Task goal »
Once the line with "## The inputs" is found, return it along with every line after it, exactly, through the end of the material.

[[ Records supplied, beginning ]]

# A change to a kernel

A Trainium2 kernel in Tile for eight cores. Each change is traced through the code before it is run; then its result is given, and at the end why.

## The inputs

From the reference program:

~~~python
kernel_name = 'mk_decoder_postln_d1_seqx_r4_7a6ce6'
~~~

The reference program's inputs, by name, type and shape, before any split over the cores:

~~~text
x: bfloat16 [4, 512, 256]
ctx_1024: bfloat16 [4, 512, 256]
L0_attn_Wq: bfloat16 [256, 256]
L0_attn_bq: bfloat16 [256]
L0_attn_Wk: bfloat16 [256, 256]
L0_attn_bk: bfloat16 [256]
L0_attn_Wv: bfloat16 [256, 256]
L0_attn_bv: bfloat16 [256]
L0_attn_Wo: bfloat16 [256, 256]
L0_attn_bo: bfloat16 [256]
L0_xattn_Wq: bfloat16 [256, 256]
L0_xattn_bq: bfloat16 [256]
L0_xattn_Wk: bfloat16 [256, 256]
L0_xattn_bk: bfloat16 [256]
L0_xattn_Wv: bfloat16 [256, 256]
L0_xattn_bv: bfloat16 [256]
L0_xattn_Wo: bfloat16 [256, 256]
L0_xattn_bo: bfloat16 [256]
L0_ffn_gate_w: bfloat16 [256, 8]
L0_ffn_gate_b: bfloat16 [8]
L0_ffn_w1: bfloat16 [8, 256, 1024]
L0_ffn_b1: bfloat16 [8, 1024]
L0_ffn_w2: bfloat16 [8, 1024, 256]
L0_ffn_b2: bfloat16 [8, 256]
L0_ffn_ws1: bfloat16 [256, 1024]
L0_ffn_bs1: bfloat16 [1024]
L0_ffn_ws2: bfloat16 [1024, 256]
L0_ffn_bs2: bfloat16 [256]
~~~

[[ Records supplied, end ]]

Result »
## The inputs

From the reference program:

~~~python
kernel_name = 'mk_decoder_postln_d1_seqx_r4_7a6ce6'
~~~

The reference program's inputs, by name, type and shape, before any split over the cores:

~~~text
x: bfloat16 [4, 512, 256]
ctx_1024: bfloat16 [4, 512, 256]
L0_attn_Wq: bfloat16 [256, 256]
L0_attn_bq: bfloat16 [256]
L0_attn_Wk: bfloat16 [256, 256]
L0_attn_bk: bfloat16 [256]
L0_attn_Wv: bfloat16 [256, 256]
L0_attn_bv: bfloat16 [256]
L0_attn_Wo: bfloat16 [256, 256]
L0_attn_bo: bfloat16 [256]
L0_xattn_Wq: bfloat16 [256, 256]
L0_xattn_bq: bfloat16 [256]
L0_xattn_Wk: bfloat16 [256, 256]
L0_xattn_bk: bfloat16 [256]
L0_xattn_Wv: bfloat16 [256, 256]
L0_xattn_bv: bfloat16 [256]
L0_xattn_Wo: bfloat16 [256, 256]
L0_xattn_bo: bfloat16 [256]
L0_ffn_gate_w: bfloat16 [256, 8]
L0_ffn_gate_b: bfloat16 [8]
L0_ffn_w1: bfloat16 [8, 256, 1024]
L0_ffn_b1: bfloat16 [8, 1024]
L0_ffn_w2: bfloat16 [8, 1024, 256]
L0_ffn_b2: bfloat16 [8, 256]
L0_ffn_ws1: bfloat16 [256, 1024]
L0_ffn_bs1: bfloat16 [1024]
L0_ffn_ws2: bfloat16 [1024, 256]
L0_ffn_bs2: bfloat16 [256]
~~~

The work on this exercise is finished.